Stored data entries
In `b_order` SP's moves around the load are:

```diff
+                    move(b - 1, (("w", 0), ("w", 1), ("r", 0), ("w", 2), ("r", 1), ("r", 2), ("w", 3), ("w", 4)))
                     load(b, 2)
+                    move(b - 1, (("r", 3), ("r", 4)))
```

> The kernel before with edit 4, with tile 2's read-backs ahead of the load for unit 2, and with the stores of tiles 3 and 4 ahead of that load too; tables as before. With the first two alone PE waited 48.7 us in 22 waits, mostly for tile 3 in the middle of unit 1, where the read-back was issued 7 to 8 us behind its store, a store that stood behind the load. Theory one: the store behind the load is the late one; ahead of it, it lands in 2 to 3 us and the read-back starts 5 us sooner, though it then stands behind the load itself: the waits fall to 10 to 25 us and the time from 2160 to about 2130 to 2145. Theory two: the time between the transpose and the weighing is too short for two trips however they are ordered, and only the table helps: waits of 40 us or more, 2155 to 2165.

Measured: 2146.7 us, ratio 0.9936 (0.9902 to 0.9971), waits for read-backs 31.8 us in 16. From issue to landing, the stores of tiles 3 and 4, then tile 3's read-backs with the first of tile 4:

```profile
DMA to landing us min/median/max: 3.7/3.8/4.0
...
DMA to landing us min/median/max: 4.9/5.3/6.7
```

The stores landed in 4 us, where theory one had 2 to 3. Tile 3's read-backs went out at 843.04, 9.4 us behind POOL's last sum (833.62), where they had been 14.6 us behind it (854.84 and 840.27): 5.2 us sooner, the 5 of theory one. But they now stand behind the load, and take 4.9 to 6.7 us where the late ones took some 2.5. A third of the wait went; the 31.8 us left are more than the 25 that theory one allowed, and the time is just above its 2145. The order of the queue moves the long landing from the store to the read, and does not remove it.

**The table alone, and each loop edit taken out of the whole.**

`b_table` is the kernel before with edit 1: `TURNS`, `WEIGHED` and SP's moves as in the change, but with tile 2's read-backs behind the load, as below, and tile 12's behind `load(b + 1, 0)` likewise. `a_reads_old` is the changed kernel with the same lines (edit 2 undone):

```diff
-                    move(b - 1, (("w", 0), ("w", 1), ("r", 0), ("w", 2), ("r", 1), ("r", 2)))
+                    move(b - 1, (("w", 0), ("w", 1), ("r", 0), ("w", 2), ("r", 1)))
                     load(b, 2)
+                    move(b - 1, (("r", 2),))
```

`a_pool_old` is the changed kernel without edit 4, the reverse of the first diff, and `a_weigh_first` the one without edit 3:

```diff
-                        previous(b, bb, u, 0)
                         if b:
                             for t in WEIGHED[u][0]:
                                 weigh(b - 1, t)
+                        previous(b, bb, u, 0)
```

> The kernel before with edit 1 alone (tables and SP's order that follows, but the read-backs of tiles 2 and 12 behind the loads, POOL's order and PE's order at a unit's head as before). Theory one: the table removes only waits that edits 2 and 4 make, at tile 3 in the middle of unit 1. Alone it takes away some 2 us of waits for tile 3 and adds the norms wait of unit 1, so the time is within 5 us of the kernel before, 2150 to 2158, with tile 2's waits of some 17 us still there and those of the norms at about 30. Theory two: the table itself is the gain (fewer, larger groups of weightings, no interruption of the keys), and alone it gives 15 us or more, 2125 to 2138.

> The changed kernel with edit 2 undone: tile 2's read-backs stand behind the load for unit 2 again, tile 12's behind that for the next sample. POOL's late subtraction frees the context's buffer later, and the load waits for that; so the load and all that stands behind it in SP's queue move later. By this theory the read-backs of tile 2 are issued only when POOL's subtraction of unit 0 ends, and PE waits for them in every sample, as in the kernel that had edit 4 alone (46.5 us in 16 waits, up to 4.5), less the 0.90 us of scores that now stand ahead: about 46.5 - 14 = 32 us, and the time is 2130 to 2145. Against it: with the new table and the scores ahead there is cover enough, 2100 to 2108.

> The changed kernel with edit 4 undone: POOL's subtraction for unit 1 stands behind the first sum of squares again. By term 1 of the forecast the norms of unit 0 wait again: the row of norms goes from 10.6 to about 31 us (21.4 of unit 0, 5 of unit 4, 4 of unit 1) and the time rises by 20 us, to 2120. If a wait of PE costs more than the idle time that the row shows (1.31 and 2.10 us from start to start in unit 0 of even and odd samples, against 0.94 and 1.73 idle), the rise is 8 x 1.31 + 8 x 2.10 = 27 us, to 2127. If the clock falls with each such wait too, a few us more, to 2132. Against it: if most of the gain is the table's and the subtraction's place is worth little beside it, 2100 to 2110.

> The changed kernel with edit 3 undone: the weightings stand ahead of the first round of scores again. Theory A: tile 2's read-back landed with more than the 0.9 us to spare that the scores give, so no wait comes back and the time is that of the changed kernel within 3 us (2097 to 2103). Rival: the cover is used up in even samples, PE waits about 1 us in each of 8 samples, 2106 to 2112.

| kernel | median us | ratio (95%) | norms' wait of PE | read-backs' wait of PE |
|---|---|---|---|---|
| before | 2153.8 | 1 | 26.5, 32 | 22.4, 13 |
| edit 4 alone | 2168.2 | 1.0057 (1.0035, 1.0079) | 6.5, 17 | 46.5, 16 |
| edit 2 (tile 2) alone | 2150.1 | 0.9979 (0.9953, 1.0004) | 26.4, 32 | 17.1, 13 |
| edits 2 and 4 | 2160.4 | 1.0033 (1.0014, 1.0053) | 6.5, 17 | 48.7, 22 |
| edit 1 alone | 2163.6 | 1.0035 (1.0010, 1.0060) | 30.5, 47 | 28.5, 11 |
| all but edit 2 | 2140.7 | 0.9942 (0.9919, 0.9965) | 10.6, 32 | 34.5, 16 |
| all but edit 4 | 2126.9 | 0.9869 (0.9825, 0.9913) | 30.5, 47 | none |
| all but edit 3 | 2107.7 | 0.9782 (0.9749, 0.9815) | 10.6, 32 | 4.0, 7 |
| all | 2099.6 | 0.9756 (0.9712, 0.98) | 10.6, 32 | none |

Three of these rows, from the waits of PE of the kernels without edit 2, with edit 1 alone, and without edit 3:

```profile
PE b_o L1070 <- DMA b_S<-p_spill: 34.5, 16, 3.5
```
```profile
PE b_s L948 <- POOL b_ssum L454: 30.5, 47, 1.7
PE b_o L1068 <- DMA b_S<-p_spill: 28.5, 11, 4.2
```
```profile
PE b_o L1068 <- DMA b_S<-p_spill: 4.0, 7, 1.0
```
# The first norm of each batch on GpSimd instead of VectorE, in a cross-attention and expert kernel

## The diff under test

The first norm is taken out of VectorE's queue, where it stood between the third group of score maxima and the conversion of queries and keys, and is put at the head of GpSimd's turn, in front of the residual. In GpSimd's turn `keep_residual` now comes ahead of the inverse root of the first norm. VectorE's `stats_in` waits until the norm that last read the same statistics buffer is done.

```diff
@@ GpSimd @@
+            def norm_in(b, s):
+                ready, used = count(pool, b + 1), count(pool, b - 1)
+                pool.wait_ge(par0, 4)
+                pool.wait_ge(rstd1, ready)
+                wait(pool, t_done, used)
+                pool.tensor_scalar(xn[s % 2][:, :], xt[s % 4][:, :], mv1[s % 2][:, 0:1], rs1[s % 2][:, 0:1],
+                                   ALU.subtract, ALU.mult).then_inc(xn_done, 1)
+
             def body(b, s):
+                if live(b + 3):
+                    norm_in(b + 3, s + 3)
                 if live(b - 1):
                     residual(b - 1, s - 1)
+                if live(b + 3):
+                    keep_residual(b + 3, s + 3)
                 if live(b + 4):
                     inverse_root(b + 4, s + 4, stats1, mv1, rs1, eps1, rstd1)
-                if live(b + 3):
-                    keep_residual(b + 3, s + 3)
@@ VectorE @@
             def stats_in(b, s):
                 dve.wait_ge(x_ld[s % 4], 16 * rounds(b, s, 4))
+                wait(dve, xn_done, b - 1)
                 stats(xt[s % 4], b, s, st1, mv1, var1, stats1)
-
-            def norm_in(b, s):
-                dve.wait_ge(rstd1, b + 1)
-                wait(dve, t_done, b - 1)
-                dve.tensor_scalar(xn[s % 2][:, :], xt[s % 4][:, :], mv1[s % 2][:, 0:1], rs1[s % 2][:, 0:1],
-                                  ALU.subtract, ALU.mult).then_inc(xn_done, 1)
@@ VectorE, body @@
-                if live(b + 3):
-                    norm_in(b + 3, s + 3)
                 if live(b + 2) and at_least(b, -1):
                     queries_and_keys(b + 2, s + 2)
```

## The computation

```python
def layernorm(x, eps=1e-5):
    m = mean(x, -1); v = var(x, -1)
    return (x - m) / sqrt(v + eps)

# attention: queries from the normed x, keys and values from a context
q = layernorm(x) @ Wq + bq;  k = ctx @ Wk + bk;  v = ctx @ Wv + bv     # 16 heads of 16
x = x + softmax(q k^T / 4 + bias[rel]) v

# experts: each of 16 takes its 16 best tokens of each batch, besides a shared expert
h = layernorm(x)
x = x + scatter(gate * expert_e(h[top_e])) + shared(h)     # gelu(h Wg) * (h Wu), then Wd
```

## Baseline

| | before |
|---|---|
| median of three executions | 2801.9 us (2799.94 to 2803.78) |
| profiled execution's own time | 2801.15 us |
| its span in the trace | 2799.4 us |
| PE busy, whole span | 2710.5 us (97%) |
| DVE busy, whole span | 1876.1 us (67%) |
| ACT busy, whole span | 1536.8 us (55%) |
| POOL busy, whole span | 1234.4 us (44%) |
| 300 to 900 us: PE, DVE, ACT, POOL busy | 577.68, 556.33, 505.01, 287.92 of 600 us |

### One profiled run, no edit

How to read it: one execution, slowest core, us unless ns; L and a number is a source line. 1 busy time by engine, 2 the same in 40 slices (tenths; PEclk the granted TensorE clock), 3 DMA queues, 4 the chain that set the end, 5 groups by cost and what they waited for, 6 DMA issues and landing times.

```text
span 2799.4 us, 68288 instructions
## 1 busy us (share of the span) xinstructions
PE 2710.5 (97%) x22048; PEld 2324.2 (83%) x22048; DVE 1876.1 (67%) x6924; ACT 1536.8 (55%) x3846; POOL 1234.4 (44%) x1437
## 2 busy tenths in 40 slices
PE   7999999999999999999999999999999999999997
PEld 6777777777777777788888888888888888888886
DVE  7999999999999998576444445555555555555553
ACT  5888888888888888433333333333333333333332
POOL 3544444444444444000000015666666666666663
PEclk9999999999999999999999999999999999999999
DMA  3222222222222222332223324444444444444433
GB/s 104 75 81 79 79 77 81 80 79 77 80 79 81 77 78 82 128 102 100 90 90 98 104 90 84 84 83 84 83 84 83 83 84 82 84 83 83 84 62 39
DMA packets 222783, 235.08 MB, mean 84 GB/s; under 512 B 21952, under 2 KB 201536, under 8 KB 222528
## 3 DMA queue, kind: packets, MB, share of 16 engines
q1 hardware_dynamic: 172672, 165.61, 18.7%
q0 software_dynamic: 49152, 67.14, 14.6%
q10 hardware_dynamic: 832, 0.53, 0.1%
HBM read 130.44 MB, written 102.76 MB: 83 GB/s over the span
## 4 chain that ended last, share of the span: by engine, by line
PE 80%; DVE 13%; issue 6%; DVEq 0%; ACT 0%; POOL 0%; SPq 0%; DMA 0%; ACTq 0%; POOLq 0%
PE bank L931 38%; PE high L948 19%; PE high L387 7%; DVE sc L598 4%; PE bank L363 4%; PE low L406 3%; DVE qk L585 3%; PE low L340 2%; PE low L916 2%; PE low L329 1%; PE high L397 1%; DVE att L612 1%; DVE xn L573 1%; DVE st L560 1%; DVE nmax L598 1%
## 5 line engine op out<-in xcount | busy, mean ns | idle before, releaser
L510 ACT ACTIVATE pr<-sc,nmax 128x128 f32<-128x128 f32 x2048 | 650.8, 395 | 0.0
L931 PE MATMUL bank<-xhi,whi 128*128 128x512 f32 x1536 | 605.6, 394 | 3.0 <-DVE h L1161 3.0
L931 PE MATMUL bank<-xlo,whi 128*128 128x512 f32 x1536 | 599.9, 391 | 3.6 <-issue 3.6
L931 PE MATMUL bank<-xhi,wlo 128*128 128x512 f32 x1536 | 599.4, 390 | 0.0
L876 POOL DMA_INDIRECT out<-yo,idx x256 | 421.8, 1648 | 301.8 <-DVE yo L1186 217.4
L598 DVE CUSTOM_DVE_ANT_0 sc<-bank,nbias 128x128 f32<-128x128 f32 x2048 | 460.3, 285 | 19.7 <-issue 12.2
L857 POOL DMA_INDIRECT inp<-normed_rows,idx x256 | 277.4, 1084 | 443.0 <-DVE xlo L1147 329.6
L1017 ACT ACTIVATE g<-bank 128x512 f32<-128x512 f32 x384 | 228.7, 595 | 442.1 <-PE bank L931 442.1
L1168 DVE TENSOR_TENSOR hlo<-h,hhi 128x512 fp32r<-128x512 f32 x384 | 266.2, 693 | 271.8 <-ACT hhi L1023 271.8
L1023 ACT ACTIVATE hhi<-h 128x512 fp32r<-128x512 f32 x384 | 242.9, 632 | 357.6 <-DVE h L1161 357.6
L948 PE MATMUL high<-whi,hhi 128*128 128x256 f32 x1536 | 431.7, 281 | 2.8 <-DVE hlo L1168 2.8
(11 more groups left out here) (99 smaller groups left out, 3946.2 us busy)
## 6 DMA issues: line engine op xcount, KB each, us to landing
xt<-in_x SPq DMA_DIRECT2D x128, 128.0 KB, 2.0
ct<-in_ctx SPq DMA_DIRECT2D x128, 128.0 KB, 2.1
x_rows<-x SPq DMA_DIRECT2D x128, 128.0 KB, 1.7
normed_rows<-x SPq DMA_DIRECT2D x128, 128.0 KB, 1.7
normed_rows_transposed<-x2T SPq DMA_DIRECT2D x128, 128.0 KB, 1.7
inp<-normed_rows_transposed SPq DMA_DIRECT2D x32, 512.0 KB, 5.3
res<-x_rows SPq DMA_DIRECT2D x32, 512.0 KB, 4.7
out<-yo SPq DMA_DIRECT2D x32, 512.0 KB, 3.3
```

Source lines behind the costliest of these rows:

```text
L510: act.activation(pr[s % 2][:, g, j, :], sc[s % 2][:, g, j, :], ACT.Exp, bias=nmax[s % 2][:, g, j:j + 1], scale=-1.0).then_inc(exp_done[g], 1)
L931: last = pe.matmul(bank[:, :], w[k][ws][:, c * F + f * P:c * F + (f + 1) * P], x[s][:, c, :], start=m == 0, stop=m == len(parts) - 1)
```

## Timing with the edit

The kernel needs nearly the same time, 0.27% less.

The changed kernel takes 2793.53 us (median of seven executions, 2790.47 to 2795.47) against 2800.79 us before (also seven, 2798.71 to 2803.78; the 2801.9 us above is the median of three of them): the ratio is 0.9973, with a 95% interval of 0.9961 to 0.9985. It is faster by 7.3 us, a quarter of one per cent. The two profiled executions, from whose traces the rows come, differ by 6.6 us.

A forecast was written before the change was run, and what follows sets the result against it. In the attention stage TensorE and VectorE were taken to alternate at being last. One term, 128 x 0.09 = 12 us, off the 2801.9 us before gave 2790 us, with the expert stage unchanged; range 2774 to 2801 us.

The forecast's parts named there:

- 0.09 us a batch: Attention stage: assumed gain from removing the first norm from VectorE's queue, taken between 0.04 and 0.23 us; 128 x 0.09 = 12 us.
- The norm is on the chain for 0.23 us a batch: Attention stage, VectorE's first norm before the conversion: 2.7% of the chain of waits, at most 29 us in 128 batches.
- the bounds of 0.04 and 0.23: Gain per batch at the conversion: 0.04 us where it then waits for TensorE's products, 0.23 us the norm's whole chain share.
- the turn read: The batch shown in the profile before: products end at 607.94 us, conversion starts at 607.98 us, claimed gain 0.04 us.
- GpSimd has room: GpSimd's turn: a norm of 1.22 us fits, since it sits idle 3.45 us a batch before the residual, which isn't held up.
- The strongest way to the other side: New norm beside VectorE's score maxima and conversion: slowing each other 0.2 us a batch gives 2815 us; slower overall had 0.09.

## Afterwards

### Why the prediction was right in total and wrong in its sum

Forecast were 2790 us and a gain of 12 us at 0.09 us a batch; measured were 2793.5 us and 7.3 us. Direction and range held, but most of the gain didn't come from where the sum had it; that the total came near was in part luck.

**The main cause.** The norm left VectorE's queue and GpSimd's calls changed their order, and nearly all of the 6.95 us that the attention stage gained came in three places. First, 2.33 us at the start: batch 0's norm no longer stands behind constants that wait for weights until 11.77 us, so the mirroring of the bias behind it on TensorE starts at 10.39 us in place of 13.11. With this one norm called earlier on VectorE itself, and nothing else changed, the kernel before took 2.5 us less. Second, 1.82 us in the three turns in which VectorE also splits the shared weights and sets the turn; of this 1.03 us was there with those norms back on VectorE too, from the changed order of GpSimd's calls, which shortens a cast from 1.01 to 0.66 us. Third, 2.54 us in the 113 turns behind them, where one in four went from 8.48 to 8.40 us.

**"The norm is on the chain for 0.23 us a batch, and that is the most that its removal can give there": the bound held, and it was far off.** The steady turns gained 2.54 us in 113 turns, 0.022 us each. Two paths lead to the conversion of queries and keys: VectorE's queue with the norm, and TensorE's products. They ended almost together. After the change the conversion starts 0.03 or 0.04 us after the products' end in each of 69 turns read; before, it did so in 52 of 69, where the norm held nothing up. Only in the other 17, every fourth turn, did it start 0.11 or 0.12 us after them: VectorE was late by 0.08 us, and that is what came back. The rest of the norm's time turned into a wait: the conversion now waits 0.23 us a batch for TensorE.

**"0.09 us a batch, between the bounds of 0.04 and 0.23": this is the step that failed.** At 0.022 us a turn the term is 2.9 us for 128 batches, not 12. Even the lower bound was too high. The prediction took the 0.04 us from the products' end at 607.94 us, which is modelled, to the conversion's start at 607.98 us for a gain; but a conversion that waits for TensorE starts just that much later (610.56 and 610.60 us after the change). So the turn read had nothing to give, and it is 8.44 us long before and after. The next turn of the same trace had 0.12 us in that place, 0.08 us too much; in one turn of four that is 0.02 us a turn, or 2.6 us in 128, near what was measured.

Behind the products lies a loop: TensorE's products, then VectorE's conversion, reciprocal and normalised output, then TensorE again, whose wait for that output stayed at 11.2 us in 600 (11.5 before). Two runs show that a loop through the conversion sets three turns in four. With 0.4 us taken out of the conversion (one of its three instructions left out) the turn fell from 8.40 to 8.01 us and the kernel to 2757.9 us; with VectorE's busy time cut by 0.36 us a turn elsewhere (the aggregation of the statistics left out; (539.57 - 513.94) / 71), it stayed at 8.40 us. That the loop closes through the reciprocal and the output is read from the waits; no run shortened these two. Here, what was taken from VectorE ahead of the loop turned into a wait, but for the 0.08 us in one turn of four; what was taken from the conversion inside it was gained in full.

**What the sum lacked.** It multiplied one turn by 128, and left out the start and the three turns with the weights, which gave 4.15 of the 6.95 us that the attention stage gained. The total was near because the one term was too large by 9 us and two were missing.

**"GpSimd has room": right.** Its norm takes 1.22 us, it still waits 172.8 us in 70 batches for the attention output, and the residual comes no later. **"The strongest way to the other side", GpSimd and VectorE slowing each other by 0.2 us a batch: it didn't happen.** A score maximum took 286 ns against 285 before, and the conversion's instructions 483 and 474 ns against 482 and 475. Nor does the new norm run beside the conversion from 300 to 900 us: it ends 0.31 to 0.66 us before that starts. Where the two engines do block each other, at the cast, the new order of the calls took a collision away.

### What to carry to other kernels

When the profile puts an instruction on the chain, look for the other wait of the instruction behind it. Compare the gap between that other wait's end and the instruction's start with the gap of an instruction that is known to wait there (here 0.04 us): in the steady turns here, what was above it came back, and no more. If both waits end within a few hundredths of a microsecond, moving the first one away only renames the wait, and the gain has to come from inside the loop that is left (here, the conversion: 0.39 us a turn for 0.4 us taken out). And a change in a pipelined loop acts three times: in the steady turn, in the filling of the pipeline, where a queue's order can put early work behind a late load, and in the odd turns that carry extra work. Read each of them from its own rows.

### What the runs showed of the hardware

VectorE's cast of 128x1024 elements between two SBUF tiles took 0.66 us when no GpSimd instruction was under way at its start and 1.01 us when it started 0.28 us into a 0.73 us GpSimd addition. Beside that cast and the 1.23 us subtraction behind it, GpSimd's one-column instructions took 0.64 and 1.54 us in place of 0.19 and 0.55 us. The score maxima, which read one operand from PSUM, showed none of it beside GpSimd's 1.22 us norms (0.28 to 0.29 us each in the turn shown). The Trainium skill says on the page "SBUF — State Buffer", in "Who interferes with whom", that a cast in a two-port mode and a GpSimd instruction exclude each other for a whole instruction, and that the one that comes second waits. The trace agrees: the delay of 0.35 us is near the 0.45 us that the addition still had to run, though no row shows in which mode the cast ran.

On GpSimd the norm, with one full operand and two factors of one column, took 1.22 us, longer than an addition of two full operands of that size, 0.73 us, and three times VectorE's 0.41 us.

## [EXERCISE]
Your task is to copy every line in the entries that holds the string "WEIGHED".

## [EXPECTED ANSWER]
`b_table` is the kernel before with edit 1: `TURNS`, `WEIGHED` and SP's moves as in the change, but with tile 2's read-backs behind the load, as below, and tile 12's behind `load(b + 1, 0)` likewise. `a_reads_old` is the changed kernel with the same lines (edit 2 undone):
                             for t in WEIGHED[u][0]:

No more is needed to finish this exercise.